Your Biases Are Stopping You From Making Good Investment Decisions

moneyguru
Guru Gyan
Published in
3 min readFeb 24, 2020

And here’s how you can overcome it.

Human beings are emotional creatures and we all have our own biases, that were formed by our early experiences, learning and so on. In this article, we will talk about those biases, which researchers believe to be the most common cognitive or psychological investing biases, and also how you can avoid them.

Confirmation Bias

Confirmation bias happens when investors embrace information that confirms their beliefs or viewpoints and ignores or reject information that challenges that belief. For example, if you are expecting the market to rally in the next month, you would pick out bits of data that confirms your belief. However, if you see data that says the opposite, you would completely ignore that data because it casts doubt on your belief.

How to overcome it?

Always try to see the other side of your viewpoint. When you have a particular set of data that confirms your belief, try to look for instances to prove that you are wrong. This will help you make the best investment decisions because you’re taking a neutral stance and not inclining towards your beliefs.

Familiarity Bias

This bias is what makes investors prefer “familiar” investments of their own country, region, state or company. For example, let’s say you like to invest in only one company’s stock because you worked there earlier or maybe because it has given you better returns in the past. Since you’re “familiar” with this stock, you wouldn’t take the risk of buying any other stock or investing in a mutual fund. This is harmful because of the lack of diversification in your portfolio will hinder you from getting more gains.

How to overcome it?

When you’re creating an investment portfolio, always remember that diversification is what helps you manage your risk and earn more gains. Exposing yourself to only one stock carries a huge risk because your entire portfolio will decline when that one stock’s value goes down. Try including a couple of mutual funds in your portfolio as it will help you earn better returns while minimising your risk.

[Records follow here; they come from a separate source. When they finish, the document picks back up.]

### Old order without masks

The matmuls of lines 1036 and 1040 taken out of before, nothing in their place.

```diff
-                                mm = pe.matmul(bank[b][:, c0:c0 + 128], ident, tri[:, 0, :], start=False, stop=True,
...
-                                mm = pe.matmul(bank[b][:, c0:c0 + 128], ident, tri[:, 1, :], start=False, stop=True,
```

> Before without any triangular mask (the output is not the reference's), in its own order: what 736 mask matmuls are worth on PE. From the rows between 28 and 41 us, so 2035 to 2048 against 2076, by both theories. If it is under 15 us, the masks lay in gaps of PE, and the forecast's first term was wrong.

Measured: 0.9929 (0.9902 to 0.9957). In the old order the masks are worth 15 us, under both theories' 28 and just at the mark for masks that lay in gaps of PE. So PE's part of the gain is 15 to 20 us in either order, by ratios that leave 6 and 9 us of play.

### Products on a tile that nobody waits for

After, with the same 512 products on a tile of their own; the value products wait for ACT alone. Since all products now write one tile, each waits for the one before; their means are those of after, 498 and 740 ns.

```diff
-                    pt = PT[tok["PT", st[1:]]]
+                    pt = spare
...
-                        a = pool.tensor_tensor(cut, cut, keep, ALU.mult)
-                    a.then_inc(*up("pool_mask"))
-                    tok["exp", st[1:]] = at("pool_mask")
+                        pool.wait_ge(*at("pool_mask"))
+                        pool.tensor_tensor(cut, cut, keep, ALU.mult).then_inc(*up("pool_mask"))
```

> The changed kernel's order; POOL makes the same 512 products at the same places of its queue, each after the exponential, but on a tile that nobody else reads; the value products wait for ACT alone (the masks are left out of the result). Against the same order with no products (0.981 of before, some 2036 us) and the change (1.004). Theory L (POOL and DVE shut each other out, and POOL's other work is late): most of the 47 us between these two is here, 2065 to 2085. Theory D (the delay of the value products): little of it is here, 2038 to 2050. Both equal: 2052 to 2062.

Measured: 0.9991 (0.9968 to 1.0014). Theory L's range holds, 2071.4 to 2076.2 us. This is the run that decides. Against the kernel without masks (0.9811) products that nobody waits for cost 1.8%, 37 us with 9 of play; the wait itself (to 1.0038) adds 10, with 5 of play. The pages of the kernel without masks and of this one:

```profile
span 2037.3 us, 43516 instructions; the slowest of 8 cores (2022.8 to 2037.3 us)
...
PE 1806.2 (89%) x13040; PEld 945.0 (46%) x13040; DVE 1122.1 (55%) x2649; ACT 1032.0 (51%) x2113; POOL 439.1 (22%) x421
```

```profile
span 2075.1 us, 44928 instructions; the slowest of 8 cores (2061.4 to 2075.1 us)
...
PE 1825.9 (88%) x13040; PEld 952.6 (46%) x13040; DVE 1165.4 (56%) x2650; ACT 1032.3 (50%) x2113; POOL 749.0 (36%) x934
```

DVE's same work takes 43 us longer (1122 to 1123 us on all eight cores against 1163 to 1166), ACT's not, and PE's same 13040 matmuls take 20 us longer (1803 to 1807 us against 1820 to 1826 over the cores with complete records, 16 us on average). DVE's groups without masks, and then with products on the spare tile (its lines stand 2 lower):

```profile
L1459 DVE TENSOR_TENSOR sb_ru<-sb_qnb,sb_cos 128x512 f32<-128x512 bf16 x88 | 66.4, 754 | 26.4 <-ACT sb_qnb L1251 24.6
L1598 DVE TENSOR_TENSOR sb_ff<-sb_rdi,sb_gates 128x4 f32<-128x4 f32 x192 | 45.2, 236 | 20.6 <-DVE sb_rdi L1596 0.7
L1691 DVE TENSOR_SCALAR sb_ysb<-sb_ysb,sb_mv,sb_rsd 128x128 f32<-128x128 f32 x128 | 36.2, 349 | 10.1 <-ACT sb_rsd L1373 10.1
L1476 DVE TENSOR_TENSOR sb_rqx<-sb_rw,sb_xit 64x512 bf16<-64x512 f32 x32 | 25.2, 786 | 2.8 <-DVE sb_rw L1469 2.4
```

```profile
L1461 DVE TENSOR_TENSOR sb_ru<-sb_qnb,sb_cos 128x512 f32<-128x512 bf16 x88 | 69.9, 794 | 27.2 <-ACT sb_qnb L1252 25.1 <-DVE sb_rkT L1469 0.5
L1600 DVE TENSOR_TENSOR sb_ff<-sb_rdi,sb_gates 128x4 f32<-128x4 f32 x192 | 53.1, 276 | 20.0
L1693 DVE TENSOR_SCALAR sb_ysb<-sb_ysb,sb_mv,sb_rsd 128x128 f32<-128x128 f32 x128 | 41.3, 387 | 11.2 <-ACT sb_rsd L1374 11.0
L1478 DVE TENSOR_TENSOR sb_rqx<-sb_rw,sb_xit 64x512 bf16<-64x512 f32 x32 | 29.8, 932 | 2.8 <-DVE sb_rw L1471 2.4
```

Bandwagon Effect (or Groupthink)

This is a psychological phenomenon whereby investors do something mostly because other investors are doing it, regardless of their own beliefs, which they may ignore or override. For example, let’s say that everyone around you has invested in a cryptocurrency or a stock from a particular company because they believe that it will rally in the future. Since you don’t want to be excluded from the group, you jump on the bandwagon without giving much thought about it.

How to overcome it?

If you want to be a successful investor, you should be able to analyse and think independently. Even though the desire to ‘fit in’ is not that easy to ignore, you always have to understand the negative consequences that comes with it and the burst of bitcoin bubble is the best example for it. So, before following the crowd, sit down and think because if you face any losses, “the crowd” will not take responsibility for it.

In conclusion, we understand that taking informed decisions might look like a difficult process but we designed our app to help investors like you. So, if you want to choose the mutual fund that is right for you and your investment goals, head to our Invest section where we offer elaborate information on every fund in easy to understand charts and tables. Download our app, moneyguru from the Google Play or App Store today!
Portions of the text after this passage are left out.